Content Audits
As part of my move from my old Perch CMS system to my current 11ty setup, I want to archive my old content for several reasons.
- Its old content, most stretching back nearly 10 years so a lot of what is written is irrelevant or not modern practices.
- Whilst most of the content is redundant now, I don't simply want to delete it. I do want to keep it for posterity and whilst it's redundant to me, it may be useful to someone.
- Converting it all over to
markdown
for 11ty to pickup is a bit of a daunting task, but maybe that's something for a rainy day
The majority of the old content is blog posts so I could simply redirect all visits to mrqwest.co.uk/blog
over to mrqwest.co.uk/archive/blog
but that will mean I can no longer use the /blog
directory because it'll be redirected to the archive. I did toy with storing all my new posts under a separate header, /writing
perhaps, or /words
but it didn't feel right.
So the only alternative is to add 301 redirects for each page.
My friend Simon was able to crawl my existing site and produce a content report which lists all internal pages, nicely saved in a spreadsheet. This has given me some great insight into how poorly my old site was written (sorry!).
What happened?
My last site build was a hasty effort. I had wanted to redesign for a long time but I wasn't happy with what I was designing. Several designs later, I realised I was wasting time and that I'd never be happy so instead of working on one design to get it right and then launch, I pulled all design out of the live site and started building it back slowly and in public rather than building the site on my local server first. I did this to try and force my hand a bit.
What actually happened though is that I pulled the design and then rushed through bits and pieces to make it work and look presentable with the view of going back at a later date and fixing it... That was several years ago and here we are now. The code was sloppy, the responsive-ness wasn't great and the site never felt coherent.
So what's the problems?
Of which, there were many. I hadn't realised how badly my previous site behaved until I looked over it properly. How bad is that?
duplicate content
Simons' report had over 11oo entries of content on my site. I knew this to be incorrect because Perch tells me I've got 250 blog posts in the database.
The report did pick up some sub-directories but none of the actual content so that removed some of the links. It had also picked up all of my blog tags and the corresponding archive pages to each one so that also removed some of the links but I still had over a 1000.
Looking through the links, it became apparent that all of the content from my previous previous site was being crawled too.

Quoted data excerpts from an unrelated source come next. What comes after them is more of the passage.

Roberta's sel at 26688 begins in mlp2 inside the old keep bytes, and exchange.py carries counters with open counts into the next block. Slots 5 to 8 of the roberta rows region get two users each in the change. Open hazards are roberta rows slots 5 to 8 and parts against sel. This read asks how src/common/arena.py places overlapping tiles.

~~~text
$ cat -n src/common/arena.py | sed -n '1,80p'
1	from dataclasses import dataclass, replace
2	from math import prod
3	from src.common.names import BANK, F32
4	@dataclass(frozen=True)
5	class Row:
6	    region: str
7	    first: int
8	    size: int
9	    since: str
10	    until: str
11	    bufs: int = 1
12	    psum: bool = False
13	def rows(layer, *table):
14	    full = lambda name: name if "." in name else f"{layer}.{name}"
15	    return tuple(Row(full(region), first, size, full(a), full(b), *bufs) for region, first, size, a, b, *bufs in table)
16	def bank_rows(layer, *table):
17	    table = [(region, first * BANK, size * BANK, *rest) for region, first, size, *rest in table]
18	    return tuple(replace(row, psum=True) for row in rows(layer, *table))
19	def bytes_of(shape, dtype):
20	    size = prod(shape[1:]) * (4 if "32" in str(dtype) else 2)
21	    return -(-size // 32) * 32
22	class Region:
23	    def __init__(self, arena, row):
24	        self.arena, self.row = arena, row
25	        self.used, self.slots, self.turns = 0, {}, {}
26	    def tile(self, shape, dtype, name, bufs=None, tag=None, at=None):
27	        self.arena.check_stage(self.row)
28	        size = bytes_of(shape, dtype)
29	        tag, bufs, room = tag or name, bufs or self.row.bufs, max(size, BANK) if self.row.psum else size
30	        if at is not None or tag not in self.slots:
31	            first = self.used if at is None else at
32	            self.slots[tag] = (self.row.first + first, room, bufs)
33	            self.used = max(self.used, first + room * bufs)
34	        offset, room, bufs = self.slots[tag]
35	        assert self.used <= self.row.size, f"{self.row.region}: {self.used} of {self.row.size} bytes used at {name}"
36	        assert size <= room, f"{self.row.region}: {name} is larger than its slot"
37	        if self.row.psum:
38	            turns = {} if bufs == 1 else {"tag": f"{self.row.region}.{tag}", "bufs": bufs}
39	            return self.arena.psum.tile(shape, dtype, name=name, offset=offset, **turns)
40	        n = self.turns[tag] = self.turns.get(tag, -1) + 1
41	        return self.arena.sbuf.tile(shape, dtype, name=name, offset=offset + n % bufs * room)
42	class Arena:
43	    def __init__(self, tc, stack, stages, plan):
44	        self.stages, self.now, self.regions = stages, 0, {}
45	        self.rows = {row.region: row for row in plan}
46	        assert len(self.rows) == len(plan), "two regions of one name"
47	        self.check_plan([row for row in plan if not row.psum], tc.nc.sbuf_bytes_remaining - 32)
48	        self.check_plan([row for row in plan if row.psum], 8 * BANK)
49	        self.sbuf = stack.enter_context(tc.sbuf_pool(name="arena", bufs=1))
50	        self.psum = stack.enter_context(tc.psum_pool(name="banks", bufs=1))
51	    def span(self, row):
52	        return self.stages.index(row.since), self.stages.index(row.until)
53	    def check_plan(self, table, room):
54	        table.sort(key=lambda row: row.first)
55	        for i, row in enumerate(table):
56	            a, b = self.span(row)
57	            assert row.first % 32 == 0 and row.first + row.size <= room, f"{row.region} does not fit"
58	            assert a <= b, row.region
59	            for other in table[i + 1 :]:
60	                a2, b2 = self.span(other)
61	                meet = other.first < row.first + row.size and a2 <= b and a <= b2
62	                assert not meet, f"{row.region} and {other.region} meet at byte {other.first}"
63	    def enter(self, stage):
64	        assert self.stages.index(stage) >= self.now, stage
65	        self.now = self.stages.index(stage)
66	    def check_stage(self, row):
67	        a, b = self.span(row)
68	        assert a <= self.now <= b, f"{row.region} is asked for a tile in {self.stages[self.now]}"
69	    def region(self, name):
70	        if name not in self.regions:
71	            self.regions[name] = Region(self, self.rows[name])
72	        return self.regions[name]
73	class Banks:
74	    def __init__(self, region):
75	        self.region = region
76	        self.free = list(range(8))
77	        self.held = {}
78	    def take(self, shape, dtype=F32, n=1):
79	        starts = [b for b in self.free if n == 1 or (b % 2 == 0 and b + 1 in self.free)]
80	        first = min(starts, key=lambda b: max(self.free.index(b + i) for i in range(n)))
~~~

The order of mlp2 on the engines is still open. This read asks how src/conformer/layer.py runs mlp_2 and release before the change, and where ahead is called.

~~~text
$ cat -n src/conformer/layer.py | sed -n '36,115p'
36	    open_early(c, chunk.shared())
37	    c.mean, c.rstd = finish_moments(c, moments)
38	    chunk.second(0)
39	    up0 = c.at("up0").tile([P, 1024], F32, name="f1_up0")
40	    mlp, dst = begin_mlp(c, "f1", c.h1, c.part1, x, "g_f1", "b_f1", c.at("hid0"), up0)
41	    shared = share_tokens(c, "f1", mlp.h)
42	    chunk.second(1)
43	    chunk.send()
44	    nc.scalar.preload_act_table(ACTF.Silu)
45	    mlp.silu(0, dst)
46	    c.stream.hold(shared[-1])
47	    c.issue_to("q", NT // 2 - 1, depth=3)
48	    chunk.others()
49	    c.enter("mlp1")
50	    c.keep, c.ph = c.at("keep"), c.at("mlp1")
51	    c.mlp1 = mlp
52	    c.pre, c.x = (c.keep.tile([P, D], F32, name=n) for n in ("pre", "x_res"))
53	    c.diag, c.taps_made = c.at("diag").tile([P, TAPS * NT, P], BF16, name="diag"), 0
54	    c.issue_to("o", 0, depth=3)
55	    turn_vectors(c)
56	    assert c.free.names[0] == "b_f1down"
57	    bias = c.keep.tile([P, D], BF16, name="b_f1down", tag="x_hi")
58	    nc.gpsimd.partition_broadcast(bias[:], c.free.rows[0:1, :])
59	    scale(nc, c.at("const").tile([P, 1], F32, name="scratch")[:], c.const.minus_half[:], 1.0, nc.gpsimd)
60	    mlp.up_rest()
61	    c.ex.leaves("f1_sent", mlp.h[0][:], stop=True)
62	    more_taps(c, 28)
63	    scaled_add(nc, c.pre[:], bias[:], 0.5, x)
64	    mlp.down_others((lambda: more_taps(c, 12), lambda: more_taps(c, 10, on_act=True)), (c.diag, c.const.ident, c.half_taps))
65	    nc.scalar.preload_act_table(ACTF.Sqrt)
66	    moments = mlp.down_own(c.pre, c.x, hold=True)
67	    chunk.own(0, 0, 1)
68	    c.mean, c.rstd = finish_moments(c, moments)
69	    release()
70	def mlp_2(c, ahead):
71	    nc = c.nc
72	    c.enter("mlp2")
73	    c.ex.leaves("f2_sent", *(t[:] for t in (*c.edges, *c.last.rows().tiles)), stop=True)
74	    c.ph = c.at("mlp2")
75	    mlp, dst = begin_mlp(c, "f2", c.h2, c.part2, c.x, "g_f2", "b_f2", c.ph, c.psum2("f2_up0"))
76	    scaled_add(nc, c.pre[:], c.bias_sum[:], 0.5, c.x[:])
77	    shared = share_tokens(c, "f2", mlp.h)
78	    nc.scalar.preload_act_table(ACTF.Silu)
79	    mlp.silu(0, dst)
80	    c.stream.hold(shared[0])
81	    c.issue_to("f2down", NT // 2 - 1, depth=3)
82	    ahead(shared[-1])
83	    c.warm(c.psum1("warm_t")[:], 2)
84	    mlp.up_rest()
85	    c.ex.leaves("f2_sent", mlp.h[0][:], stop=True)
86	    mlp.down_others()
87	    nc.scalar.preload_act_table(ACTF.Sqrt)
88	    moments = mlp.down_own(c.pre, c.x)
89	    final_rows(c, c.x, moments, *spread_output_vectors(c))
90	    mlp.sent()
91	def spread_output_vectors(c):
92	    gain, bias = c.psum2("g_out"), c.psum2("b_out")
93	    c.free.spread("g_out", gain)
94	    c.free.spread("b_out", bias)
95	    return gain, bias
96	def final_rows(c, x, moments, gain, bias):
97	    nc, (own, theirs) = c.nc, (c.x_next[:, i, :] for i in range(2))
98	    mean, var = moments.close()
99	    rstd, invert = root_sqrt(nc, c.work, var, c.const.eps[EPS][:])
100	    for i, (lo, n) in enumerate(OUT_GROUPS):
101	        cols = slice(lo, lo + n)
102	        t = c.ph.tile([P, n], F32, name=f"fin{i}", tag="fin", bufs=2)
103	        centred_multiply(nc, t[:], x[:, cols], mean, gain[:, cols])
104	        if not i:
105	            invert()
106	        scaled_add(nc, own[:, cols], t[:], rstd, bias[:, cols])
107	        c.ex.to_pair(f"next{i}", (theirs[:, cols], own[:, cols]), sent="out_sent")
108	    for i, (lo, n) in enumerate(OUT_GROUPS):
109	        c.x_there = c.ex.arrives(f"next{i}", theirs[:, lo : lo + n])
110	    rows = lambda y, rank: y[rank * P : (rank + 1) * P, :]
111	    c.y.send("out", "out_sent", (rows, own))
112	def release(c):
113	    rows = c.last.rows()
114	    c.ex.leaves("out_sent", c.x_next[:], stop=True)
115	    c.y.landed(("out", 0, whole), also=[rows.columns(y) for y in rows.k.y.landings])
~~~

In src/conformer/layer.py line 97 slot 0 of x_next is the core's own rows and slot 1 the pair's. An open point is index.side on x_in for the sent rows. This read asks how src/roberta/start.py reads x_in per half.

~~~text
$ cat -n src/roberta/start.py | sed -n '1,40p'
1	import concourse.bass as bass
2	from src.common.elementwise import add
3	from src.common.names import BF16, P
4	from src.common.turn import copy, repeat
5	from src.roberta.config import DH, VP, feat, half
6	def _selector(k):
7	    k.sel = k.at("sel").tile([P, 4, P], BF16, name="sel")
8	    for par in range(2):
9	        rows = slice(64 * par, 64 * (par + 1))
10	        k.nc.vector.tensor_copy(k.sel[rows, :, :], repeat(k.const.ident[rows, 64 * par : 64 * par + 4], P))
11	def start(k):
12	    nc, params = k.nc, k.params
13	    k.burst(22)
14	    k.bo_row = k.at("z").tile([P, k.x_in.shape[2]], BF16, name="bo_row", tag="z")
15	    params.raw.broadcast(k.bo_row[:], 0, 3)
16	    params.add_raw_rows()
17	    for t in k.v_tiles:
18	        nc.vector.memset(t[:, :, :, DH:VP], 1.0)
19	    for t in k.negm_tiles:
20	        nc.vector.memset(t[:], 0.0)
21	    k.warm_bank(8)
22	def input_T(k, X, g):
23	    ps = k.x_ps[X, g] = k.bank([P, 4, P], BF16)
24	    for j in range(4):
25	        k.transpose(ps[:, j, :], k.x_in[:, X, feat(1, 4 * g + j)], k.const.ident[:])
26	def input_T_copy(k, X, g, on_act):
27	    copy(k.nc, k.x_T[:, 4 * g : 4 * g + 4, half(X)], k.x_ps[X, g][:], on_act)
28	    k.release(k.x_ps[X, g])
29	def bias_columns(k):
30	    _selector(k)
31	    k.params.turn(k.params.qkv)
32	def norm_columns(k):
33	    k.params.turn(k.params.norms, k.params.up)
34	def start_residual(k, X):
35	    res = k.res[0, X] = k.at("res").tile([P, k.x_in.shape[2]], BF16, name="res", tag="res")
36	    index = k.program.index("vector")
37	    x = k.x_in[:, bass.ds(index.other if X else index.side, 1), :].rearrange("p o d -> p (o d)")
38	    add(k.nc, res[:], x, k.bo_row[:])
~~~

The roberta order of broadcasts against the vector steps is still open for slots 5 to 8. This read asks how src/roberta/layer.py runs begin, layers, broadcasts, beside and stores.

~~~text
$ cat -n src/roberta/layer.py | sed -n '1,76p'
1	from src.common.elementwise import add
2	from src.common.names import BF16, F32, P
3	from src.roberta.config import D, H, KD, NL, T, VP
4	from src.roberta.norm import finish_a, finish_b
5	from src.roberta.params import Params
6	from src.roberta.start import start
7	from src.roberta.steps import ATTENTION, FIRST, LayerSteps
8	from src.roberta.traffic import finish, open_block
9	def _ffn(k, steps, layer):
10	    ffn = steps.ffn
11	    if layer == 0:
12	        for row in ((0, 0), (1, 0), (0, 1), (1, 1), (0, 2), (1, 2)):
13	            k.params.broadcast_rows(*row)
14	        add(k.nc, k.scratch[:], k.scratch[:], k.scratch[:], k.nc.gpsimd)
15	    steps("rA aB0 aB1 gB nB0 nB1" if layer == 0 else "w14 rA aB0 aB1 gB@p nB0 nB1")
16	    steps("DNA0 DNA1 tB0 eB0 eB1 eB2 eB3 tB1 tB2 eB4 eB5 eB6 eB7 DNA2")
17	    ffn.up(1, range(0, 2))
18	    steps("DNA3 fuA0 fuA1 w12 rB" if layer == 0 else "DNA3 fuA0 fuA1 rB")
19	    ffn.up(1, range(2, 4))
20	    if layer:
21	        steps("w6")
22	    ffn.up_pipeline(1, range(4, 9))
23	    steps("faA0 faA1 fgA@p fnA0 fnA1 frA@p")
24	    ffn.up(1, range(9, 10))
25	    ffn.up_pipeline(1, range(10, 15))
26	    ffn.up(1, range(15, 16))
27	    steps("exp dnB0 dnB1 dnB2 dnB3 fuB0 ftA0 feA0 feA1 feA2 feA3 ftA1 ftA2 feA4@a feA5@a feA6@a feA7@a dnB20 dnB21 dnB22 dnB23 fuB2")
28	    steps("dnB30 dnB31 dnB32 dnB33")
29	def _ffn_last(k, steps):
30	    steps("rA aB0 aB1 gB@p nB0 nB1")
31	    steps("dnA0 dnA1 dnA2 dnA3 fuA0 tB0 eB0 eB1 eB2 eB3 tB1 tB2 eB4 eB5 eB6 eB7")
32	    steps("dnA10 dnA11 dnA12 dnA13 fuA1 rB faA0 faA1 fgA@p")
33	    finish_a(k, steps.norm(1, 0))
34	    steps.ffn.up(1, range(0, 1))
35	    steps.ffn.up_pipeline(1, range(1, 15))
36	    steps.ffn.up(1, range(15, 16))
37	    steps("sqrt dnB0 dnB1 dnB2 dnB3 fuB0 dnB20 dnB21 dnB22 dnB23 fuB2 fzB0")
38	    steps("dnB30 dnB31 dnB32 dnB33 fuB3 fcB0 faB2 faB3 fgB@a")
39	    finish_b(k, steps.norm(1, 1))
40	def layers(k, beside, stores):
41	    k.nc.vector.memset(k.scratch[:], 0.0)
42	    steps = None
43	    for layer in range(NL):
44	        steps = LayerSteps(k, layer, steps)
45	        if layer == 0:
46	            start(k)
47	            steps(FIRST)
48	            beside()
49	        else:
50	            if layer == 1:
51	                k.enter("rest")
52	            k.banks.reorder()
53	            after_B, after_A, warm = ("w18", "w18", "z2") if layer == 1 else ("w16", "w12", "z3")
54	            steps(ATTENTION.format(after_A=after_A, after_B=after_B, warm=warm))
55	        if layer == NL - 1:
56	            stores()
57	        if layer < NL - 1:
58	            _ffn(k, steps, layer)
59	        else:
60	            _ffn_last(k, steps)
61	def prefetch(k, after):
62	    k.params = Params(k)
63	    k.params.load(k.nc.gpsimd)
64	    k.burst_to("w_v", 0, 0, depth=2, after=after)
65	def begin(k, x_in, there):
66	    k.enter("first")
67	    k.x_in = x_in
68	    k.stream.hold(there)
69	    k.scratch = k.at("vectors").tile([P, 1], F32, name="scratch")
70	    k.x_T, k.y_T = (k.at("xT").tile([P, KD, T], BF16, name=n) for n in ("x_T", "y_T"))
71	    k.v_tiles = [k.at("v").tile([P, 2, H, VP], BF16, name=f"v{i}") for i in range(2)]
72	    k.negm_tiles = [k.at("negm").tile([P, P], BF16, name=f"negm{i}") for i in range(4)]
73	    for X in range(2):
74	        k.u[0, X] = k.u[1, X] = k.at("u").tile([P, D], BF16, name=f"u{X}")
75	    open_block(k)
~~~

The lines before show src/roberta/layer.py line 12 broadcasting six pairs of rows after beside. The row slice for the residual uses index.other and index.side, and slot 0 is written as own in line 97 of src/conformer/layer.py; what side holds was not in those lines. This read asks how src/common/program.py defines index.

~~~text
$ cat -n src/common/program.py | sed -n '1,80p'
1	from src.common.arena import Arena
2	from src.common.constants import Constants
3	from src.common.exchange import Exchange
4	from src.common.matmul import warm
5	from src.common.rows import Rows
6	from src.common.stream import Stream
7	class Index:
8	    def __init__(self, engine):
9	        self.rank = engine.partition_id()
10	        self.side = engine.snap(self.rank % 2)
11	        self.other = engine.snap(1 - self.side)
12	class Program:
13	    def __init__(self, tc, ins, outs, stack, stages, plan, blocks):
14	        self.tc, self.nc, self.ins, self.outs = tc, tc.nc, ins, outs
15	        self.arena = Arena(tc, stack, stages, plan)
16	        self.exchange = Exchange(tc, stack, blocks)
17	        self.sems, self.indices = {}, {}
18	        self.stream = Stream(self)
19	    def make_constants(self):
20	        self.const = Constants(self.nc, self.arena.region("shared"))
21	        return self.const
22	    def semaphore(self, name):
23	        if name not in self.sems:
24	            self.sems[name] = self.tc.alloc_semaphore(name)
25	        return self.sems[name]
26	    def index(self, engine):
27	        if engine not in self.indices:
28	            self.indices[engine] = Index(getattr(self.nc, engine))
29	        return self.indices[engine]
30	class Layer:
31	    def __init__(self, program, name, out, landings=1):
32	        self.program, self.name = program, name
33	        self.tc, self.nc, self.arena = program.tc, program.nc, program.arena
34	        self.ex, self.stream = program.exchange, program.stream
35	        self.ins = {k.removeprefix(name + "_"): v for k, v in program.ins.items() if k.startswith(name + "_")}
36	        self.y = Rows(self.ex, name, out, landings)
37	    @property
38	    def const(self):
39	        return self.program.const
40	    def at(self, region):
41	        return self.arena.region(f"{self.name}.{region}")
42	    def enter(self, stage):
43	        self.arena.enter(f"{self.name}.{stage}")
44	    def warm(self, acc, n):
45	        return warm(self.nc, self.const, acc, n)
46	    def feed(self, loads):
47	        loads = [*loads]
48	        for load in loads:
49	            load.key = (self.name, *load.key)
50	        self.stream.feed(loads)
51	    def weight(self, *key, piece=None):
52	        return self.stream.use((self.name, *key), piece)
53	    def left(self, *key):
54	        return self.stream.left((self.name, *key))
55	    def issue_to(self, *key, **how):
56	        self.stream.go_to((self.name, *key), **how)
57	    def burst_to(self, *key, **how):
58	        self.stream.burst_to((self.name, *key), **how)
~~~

An example would be a post I wrote back in 2011 about a small web conference I attended in Brighton called Insites. This was being crawled 3 separate times
- http://mrqwest.co.uk/blog/168/2011-07-19-insites-brighton
- https://mrqwest.co.uk/blog/168/2011-07-19-insites-brighton
- http://mrqwest.co.uk/blog/168/insites-brighton
All content pulled in from my old old site had the slug
prepended with the post date
, in this instance, 2011-07-19
and was linked both via http
& https
and then the post was crawled again without the post date
.
There were no canonical tags set up to try and unite everything and it's just a mess.
Weirdly, the post is only in the database once, so it's not duplicated in the database, it's just there's multiple URLs to access the same content with no rule to define the real url.
Moving forward, 11ty allows you to provide a slug for each post which should remove this issue.
And all pages will be https moving forward, like it should.
Malformed links
Simons report also advised that a lot of my pages had malformed links. Upon review, my title links were broken and resulted in 404s.
Where was my testing?
Headings
Simon also advised that all my page titles were in fact, h3
tags where they should be h1
. Not sure what my reasoning was before but I had the 'MrQwest' logo as a h1
on every page, no h2
s and the title for each page was a h3
. Ooof.
conclusion
So following the site audit, I need to do the following
- remove some of the irrelevant posts and redirect each one to a
moved
page - Create a
moved
page - Set canonical links for each post
- redirect http to https
- Perhaps understand content hierarchy a bit better
- Give past me a swift kick.
- Redirect all old content posts to the archive ready to start afresh!